Film der Woche: Alles auf der Welt hat seinen Preis. Diese Regel gilt auch für Tansania, Spielort des fesselnden Coming-of-Age-Dramas »White Shadow«: Menschen bezahlen dort auf den Straßen ganz normal für ihre CDs, Sonnenbrillen und ihr Fleisch zum Abendessen. Andere werden dafür bezahlt, dass sie bei der Beerdigung Fremder weinend mitlaufen. Der europäische Elektroschrott wird von Halden zusammengesammelt und weiterverscherbelt. In dieser Welt bringen auch Albinos Geld ein, da Schamanismus und Aberglaube bei ihnen Zauberkräfte vermuten. Allerdings unter einer Bedingung: Sie müssen tot sein. Für ein Herz gibt es 5.000 Dollar, wer im Besitz einer Hand ist, dem winkt beruflicher Erfolg und, ist er ein Mann, Potenzsteigerung bis zur Glückseligkeit. Oftmals sind Gewalt und Verbrechen notwendige Bedingungen einer organisierten Existenz. Vor solch einem Hintergrund bewegt sich der Albinojunge Alias (Hamisi Bazili) durch sein Leben und ist aufgrund seiner Hautfarbe ständiger Beobachtung und Lebensgefahr ausgesetzt. Formal kreiert Regisseur Noaz Deshe in seinem Erstlingswerk (!) mithilfe aller filmischen Mittel einen sogartigen Ausnahmezustand: Der impressionistische Bilderreigen ist unterbrochen durch schnelle, wüste Schnitte, zu hören sind poetische Stimmfragmente aus dem Off und düstere Geräuschsymphonien. Eine explosive Studie über Mythen, Eskalation und Gerechtigkeit, bewundernswert und kompromisslos. Ausführliche Kritik von Stephan Langer im aktuellen kreuzer.
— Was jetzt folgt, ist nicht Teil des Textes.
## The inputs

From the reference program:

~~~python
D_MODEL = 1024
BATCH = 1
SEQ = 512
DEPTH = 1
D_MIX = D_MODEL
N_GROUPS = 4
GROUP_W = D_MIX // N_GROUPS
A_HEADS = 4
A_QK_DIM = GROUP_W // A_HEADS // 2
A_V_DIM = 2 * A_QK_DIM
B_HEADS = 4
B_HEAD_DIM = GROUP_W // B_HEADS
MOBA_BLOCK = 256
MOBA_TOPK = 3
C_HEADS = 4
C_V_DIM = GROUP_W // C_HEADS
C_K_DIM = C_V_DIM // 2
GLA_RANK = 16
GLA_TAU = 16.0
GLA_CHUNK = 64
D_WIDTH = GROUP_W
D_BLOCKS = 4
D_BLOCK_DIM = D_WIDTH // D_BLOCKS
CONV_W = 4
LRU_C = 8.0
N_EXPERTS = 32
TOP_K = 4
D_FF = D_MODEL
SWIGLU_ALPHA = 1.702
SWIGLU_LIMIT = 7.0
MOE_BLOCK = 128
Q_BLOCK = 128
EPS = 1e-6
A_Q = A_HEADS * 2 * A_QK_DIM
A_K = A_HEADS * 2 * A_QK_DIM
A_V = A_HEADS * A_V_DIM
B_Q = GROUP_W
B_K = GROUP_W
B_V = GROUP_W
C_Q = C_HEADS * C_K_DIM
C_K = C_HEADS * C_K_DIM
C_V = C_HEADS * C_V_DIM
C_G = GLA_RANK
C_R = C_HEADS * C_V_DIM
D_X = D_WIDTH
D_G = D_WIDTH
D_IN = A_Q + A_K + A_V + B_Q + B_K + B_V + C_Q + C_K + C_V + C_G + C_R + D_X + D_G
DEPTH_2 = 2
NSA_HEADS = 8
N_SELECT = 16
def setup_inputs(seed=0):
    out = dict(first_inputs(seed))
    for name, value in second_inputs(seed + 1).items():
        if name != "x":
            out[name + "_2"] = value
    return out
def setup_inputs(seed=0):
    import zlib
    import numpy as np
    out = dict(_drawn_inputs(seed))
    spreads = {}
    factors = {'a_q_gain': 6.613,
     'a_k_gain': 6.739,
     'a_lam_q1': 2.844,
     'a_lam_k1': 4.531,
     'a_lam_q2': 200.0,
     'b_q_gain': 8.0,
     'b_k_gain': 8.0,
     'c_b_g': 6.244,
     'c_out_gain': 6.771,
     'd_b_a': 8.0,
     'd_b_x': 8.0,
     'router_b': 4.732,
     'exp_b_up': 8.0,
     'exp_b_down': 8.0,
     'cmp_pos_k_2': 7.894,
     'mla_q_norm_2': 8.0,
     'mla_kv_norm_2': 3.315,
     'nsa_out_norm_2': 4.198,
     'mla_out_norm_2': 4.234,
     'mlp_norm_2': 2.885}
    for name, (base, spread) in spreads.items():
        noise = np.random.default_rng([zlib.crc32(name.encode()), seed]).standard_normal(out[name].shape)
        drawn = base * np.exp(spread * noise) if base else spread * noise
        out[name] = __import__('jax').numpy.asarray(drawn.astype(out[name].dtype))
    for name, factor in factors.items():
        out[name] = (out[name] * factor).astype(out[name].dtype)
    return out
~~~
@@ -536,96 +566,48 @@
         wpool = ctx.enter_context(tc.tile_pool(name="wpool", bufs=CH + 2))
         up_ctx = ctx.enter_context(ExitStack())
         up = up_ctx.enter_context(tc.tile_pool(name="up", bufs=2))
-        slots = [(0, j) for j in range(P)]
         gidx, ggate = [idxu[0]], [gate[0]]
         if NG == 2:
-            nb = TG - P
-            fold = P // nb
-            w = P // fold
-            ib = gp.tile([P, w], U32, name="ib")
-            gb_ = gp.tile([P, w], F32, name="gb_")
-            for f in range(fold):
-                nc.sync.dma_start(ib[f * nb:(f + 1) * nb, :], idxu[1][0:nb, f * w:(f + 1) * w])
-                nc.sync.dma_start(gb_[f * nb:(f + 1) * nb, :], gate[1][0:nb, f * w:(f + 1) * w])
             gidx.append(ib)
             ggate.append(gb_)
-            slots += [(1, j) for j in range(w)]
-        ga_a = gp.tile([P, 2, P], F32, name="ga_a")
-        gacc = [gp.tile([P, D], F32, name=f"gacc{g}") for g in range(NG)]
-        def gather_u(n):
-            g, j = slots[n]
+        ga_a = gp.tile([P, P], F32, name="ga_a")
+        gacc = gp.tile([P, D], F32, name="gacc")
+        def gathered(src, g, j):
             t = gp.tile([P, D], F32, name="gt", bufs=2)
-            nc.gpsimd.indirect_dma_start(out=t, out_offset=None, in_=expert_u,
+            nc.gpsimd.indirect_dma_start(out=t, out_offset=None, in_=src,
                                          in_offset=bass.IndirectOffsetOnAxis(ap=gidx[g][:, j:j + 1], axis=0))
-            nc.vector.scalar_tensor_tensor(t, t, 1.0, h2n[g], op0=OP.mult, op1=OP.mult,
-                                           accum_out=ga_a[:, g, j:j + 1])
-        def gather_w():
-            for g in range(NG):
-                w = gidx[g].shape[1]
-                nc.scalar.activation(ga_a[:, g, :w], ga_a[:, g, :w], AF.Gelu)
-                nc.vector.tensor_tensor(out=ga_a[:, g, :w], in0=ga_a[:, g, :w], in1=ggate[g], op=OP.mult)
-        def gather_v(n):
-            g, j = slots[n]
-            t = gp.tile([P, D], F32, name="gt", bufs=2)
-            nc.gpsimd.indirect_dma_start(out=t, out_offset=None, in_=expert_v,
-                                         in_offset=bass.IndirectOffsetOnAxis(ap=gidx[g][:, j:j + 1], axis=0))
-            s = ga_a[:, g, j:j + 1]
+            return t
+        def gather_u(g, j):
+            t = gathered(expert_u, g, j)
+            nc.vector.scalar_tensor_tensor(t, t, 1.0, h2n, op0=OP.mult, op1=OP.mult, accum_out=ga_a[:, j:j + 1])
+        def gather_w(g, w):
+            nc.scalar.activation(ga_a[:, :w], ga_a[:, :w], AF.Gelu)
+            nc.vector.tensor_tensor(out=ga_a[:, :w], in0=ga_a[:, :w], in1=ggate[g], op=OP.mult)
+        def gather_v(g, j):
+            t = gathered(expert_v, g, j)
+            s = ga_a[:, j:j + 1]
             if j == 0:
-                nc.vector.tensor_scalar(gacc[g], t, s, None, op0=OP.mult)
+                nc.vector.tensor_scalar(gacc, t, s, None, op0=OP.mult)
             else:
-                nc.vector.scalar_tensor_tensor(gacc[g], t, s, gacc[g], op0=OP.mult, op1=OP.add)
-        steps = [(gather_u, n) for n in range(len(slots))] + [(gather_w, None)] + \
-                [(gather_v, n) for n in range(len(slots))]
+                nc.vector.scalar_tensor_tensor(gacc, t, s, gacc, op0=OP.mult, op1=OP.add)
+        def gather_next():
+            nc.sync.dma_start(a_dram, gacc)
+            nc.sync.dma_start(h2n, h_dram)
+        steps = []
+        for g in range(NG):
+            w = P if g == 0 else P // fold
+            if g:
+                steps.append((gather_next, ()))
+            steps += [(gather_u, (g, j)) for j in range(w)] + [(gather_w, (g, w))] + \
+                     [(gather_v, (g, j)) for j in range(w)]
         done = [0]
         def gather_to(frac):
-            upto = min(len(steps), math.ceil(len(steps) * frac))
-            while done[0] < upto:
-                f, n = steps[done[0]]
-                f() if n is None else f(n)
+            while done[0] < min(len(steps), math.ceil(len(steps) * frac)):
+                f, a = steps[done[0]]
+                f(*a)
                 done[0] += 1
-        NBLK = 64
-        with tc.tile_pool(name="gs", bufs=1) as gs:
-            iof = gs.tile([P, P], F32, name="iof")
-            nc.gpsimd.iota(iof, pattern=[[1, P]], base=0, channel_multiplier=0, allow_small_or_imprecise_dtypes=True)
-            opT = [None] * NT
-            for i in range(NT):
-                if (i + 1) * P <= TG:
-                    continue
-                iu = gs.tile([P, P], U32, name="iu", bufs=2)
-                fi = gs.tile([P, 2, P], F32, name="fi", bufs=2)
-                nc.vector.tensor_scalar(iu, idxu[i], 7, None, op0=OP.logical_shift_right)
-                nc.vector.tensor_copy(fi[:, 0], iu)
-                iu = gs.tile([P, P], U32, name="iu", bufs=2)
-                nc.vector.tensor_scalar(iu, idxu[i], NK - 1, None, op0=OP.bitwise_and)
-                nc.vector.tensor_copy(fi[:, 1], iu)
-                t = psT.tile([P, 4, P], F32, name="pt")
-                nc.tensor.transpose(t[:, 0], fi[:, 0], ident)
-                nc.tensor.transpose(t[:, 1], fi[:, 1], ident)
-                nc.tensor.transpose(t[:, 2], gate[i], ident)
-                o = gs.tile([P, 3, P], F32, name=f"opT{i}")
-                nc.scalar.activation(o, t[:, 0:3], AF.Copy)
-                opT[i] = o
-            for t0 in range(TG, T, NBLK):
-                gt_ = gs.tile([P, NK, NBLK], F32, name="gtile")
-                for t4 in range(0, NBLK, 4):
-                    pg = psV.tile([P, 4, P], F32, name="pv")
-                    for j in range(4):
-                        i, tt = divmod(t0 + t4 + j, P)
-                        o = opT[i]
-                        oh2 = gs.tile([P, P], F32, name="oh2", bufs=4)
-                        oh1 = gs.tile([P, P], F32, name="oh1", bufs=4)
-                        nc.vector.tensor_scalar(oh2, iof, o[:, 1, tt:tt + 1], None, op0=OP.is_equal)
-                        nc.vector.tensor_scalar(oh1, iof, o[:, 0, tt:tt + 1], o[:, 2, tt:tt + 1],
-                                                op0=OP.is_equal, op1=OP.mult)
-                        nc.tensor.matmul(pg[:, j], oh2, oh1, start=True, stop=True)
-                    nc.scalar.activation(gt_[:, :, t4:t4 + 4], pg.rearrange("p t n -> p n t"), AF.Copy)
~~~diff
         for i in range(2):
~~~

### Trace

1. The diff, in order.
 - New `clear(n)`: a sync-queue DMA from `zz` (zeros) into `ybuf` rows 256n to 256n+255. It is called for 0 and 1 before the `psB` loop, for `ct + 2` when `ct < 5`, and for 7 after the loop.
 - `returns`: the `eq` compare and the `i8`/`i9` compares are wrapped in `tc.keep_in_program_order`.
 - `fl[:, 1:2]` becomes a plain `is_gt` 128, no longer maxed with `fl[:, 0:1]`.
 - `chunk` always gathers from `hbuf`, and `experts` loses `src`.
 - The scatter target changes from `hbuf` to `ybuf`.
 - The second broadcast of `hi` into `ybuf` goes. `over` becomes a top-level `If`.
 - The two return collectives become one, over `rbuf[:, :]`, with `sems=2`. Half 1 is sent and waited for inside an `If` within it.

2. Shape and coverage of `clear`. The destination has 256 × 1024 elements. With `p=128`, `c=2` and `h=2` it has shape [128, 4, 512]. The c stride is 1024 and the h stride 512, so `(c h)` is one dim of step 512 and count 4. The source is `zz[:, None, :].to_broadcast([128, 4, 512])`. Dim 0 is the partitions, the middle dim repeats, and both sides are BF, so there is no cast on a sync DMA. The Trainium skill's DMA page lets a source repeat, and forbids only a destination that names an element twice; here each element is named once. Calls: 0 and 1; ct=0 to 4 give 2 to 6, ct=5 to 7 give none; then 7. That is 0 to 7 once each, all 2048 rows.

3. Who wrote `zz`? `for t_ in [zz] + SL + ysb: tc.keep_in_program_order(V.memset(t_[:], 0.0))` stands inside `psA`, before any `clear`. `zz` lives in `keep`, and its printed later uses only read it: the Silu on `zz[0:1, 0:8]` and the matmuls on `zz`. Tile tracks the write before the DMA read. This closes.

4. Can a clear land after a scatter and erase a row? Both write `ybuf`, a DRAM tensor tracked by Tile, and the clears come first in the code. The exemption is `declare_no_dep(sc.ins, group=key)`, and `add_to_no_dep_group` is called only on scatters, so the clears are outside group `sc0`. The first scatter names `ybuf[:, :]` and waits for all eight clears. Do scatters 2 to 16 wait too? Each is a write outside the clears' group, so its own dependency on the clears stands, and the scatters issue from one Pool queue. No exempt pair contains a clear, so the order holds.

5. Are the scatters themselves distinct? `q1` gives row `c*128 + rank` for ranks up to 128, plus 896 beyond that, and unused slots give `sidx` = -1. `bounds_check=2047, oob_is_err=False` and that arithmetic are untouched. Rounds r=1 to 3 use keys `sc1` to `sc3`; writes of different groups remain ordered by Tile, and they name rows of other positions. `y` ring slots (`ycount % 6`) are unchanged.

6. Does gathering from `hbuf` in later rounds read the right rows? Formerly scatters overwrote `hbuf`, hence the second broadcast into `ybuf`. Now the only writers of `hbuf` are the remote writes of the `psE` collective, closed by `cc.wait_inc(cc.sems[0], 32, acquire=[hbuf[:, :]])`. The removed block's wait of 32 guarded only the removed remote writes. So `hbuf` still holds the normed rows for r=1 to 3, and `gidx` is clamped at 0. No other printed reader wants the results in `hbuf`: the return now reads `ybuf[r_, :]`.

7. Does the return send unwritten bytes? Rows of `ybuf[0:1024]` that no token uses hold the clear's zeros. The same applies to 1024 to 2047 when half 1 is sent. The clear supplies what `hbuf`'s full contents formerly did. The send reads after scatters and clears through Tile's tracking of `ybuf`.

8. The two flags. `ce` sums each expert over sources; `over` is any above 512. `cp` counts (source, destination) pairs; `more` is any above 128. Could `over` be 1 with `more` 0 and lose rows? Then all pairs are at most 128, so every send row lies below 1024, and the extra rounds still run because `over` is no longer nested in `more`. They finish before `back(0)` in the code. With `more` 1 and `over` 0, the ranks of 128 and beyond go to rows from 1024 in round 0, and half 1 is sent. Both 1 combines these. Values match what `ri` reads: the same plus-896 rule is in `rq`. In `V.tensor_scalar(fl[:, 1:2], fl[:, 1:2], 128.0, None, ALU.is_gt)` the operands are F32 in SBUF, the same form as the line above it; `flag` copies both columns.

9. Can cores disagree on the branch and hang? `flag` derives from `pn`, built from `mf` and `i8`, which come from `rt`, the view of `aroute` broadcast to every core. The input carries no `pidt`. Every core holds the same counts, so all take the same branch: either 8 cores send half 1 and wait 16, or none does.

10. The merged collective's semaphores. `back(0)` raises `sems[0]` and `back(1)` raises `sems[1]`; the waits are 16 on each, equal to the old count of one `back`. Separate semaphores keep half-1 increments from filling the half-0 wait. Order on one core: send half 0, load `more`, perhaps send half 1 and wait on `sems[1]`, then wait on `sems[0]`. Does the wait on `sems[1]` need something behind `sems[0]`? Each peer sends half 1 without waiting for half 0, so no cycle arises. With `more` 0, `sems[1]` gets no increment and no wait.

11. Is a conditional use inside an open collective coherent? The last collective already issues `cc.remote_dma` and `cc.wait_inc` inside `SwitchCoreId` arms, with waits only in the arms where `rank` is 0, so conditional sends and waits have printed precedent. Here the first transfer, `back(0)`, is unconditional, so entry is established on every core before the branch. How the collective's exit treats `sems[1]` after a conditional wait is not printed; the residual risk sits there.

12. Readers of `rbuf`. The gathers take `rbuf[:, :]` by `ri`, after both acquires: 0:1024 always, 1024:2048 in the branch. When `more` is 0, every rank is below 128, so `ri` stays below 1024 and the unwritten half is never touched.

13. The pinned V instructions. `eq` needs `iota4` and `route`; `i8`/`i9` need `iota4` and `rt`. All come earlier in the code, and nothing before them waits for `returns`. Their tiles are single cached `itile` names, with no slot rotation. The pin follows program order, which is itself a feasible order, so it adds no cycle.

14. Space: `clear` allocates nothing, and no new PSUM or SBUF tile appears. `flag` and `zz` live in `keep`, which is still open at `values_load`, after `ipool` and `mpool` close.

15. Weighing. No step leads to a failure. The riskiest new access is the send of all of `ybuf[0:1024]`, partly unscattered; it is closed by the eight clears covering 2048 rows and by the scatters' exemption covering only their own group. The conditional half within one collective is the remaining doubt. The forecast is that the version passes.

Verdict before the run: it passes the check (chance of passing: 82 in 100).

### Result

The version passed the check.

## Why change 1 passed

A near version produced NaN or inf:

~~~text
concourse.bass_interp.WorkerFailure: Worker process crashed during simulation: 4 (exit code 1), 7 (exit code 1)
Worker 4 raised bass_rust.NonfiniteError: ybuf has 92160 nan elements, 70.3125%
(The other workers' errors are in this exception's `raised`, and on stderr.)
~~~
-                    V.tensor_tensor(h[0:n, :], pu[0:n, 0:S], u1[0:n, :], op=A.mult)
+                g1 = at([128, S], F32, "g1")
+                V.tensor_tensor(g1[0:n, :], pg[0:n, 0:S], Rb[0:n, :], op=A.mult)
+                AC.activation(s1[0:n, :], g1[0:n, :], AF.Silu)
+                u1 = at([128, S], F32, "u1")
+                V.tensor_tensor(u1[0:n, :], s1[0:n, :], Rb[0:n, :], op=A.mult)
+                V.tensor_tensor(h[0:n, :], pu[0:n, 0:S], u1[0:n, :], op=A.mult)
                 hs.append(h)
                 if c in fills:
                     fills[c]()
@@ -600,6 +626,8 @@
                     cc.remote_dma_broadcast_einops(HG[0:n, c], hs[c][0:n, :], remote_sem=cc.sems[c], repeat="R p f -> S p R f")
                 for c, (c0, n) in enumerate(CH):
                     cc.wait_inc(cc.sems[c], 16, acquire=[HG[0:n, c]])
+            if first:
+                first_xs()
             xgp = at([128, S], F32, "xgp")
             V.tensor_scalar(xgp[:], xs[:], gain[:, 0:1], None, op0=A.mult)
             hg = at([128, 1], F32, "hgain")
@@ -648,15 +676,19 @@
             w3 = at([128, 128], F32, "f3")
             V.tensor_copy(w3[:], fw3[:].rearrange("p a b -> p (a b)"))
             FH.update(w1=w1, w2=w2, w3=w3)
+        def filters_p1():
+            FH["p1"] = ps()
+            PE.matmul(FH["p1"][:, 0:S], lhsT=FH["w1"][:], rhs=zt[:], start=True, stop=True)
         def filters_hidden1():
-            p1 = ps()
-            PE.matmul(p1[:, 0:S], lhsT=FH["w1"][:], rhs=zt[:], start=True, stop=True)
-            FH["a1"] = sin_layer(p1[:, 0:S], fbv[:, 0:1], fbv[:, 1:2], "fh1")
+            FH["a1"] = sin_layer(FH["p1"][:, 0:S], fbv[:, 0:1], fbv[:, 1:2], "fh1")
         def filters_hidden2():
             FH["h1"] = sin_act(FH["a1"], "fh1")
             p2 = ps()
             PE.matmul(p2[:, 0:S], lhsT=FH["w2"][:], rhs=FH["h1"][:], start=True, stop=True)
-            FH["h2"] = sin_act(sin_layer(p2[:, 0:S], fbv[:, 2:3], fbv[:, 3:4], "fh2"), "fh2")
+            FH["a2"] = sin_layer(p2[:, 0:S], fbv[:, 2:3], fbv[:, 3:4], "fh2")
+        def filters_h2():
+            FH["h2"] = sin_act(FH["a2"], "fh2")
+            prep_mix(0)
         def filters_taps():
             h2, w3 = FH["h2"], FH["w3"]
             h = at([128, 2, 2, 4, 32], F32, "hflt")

»White Shadow«: ab 6.11., Kinobar, ab 18.11., Cineding, ab 27.11., Schaubühne Lindenfels
»Citizenfour« ist einer jener Dokumentarfilme, bei denen man sich ein wenig schwer tut, ihn mit herkömmlichen Kategorien zu rezensieren – wegen seines aktuellen Themas, den Umständen seiner Entstehung und der Tatsache, dass er versucht, sich einem Mythos zu nähern, der seit letztem Jahr als »Edward Snowden« durch die Informationskanäle geistert. Bereits Anfang 2013 meldete sich der ehemalige US-Geheimdienst-Mitarbeiter bei der Filmemacherin Laura Poitras. Sie war die Erste, der sich Snowden anvertraute, auch weil sie mit ihrer bisherigen Filmarbeit selten einen bequemen Weg einschlug und das technische Know-how für einen verschlüsselten Kontakt besaß. In ihrem Dokumentarthriller schildert sie nun, wie Snowden zum berühmtesten Whistleblower wurde. Zusammen mit dem Journalisten Glenn Greenwald trifft sich Poitras mit dem Unbekannten in einem Hongkonger Hotel. Die Tage streichen vorüber, brisante Informationen kommen zum Vorschein und auch die Paranoia bei den Beteiligten wächst. »Citizenfour« ist weder Snowden-Porträt, noch will er weitere pikante Details im Überwachungsskandal aufdecken. Poitras’ Augenmerk liegt darauf, wie sich die Ereignisse seit der ersten Kontaktaufnahme Snowdens Anfang 2013 auch fernab des Medienrummels entwickelten – wie in einem Thriller für die große Leinwand, nur dass das hier tatsächlich geschehen ist. Ausführliche Kritik von Eileen Reukauf im Dok-Blog.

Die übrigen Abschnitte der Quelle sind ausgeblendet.